Exercise goal:
Set every entry down again exactly, omitting none.

Given information:
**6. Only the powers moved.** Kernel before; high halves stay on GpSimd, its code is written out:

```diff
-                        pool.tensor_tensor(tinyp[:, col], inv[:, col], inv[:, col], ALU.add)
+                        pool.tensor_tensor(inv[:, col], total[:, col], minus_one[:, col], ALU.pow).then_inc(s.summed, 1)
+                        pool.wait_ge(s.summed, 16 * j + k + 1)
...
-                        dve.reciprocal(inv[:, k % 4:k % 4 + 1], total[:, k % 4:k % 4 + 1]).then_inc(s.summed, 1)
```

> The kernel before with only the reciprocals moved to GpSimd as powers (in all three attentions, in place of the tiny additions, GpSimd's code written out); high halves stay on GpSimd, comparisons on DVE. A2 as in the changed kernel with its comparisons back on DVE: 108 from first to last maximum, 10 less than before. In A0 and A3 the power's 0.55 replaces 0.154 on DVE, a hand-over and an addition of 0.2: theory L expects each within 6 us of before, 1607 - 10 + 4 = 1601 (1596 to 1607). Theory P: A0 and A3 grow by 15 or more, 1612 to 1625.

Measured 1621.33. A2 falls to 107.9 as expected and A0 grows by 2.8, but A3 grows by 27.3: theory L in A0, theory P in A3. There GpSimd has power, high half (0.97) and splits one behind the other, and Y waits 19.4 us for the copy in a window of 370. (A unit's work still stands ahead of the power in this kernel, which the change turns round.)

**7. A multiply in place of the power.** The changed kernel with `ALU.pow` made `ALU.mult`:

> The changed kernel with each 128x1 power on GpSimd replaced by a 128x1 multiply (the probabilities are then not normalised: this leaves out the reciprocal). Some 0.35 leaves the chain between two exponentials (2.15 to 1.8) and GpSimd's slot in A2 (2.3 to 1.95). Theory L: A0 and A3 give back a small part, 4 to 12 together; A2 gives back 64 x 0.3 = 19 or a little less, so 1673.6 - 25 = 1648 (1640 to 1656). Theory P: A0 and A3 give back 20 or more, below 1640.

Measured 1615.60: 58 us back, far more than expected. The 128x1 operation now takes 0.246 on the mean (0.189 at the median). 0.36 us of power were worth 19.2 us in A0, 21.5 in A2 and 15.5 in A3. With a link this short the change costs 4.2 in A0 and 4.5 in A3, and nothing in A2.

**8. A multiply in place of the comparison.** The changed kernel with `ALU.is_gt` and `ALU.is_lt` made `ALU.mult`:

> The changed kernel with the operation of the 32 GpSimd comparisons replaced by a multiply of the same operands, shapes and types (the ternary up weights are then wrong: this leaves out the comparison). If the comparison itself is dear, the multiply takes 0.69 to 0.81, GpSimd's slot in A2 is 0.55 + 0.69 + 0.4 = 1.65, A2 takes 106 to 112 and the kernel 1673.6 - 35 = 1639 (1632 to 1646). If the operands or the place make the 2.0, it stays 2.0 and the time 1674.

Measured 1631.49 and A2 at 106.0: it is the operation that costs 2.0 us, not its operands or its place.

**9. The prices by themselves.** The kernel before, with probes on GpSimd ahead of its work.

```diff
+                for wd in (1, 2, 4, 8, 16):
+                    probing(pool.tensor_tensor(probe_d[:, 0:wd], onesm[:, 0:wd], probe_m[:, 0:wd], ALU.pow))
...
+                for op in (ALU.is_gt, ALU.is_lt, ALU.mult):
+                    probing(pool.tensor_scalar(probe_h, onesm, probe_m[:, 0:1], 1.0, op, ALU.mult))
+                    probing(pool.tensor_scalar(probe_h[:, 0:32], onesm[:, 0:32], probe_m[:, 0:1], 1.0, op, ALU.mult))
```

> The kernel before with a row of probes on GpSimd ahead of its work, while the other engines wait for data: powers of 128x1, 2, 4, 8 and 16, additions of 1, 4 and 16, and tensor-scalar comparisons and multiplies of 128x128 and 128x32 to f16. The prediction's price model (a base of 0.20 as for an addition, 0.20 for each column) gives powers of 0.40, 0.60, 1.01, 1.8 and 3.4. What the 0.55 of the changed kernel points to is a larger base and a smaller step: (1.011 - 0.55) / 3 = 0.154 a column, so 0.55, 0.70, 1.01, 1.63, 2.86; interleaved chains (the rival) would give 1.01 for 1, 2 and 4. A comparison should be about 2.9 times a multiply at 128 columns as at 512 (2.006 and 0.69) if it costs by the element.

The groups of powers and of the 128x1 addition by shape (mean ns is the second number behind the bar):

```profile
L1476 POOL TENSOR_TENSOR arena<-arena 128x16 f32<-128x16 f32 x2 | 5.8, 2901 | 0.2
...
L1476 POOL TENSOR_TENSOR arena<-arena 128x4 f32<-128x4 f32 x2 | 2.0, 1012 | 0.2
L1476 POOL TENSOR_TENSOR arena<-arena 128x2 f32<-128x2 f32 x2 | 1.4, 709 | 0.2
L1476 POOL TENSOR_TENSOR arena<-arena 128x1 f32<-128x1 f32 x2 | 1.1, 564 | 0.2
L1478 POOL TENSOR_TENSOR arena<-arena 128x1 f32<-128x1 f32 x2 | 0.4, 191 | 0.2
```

Response below:
**6. Only the powers moved.** Kernel before; high halves stay on GpSimd, its code is written out:

```diff
-                        pool.tensor_tensor(tinyp[:, col], inv[:, col], inv[:, col], ALU.add)
+                        pool.tensor_tensor(inv[:, col], total[:, col], minus_one[:, col], ALU.pow).then_inc(s.summed, 1)
+                        pool.wait_ge(s.summed, 16 * j + k + 1)
...
-                        dve.reciprocal(inv[:, k % 4:k % 4 + 1], total[:, k % 4:k % 4 + 1]).then_inc(s.summed, 1)
```

> The kernel before with only the reciprocals moved to GpSimd as powers (in all three attentions, in place of the tiny additions, GpSimd's code written out); high halves stay on GpSimd, comparisons on DVE. A2 as in the changed kernel with its comparisons back on DVE: 108 from first to last maximum, 10 less than before. In A0 and A3 the power's 0.55 replaces 0.154 on DVE, a hand-over and an addition of 0.2: theory L expects each within 6 us of before, 1607 - 10 + 4 = 1601 (1596 to 1607). Theory P: A0 and A3 grow by 15 or more, 1612 to 1625.

Measured 1621.33. A2 falls to 107.9 as expected and A0 grows by 2.8, but A3 grows by 27.3: theory L in A0, theory P in A3. There GpSimd has power, high half (0.97) and splits one behind the other, and Y waits 19.4 us for the copy in a window of 370. (A unit's work still stands ahead of the power in this kernel, which the change turns round.)

**7. A multiply in place of the power.** The changed kernel with `ALU.pow` made `ALU.mult`:

> The changed kernel with each 128x1 power on GpSimd replaced by a 128x1 multiply (the probabilities are then not normalised: this leaves out the reciprocal). Some 0.35 leaves the chain between two exponentials (2.15 to 1.8) and GpSimd's slot in A2 (2.3 to 1.95). Theory L: A0 and A3 give back a small part, 4 to 12 together; A2 gives back 64 x 0.3 = 19 or a little less, so 1673.6 - 25 = 1648 (1640 to 1656). Theory P: A0 and A3 give back 20 or more, below 1640.

Measured 1615.60: 58 us back, far more than expected. The 128x1 operation now takes 0.246 on the mean (0.189 at the median). 0.36 us of power were worth 19.2 us in A0, 21.5 in A2 and 15.5 in A3. With a link this short the change costs 4.2 in A0 and 4.5 in A3, and nothing in A2.

**8. A multiply in place of the comparison.** The changed kernel with `ALU.is_gt` and `ALU.is_lt` made `ALU.mult`:

> The changed kernel with the operation of the 32 GpSimd comparisons replaced by a multiply of the same operands, shapes and types (the ternary up weights are then wrong: this leaves out the comparison). If the comparison itself is dear, the multiply takes 0.69 to 0.81, GpSimd's slot in A2 is 0.55 + 0.69 + 0.4 = 1.65, A2 takes 106 to 112 and the kernel 1673.6 - 35 = 1639 (1632 to 1646). If the operands or the place make the 2.0, it stays 2.0 and the time 1674.

Measured 1631.49 and A2 at 106.0: it is the operation that costs 2.0 us, not its operands or its place.

**9. The prices by themselves.** The kernel before, with probes on GpSimd ahead of its work.

```diff
+                for wd in (1, 2, 4, 8, 16):
+                    probing(pool.tensor_tensor(probe_d[:, 0:wd], onesm[:, 0:wd], probe_m[:, 0:wd], ALU.pow))
...
+                for op in (ALU.is_gt, ALU.is_lt, ALU.mult):
+                    probing(pool.tensor_scalar(probe_h, onesm, probe_m[:, 0:1], 1.0, op, ALU.mult))
+                    probing(pool.tensor_scalar(probe_h[:, 0:32], onesm[:, 0:32], probe_m[:, 0:1], 1.0, op, ALU.mult))
```

> The kernel before with a row of probes on GpSimd ahead of its work, while the other engines wait for data: powers of 128x1, 2, 4, 8 and 16, additions of 1, 4 and 16, and tensor-scalar comparisons and multiplies of 128x128 and 128x32 to f16. The prediction's price model (a base of 0.20 as for an addition, 0.20 for each column) gives powers of 0.40, 0.60, 1.01, 1.8 and 3.4. What the 0.55 of the changed kernel points to is a larger base and a smaller step: (1.011 - 0.55) / 3 = 0.154 a column, so 0.55, 0.70, 1.01, 1.63, 2.86; interleaved chains (the rival) would give 1.01 for 1, 2 and 4. A comparison should be about 2.9 times a multiply at 128 columns as at 512 (2.006 and 0.69) if it costs by the element.

The groups of powers and of the 128x1 addition by shape (mean ns is the second number behind the bar):

```profile
L1476 POOL TENSOR_TENSOR arena<-arena 128x16 f32<-128x16 f32 x2 | 5.8, 2901 | 0.2
...
L1476 POOL TENSOR_TENSOR arena<-arena 128x4 f32<-128x4 f32 x2 | 2.0, 1012 | 0.2
L1476 POOL TENSOR_TENSOR arena<-arena 128x2 f32<-128x2 f32 x2 | 1.4, 709 | 0.2
L1476 POOL TENSOR_TENSOR arena<-arena 128x1 f32<-128x1 f32 x2 | 1.1, 564 | 0.2
L1478 POOL TENSOR_TENSOR arena<-arena 128x1 f32<-128x1 f32 x2 | 0.4, 191 | 0.2
```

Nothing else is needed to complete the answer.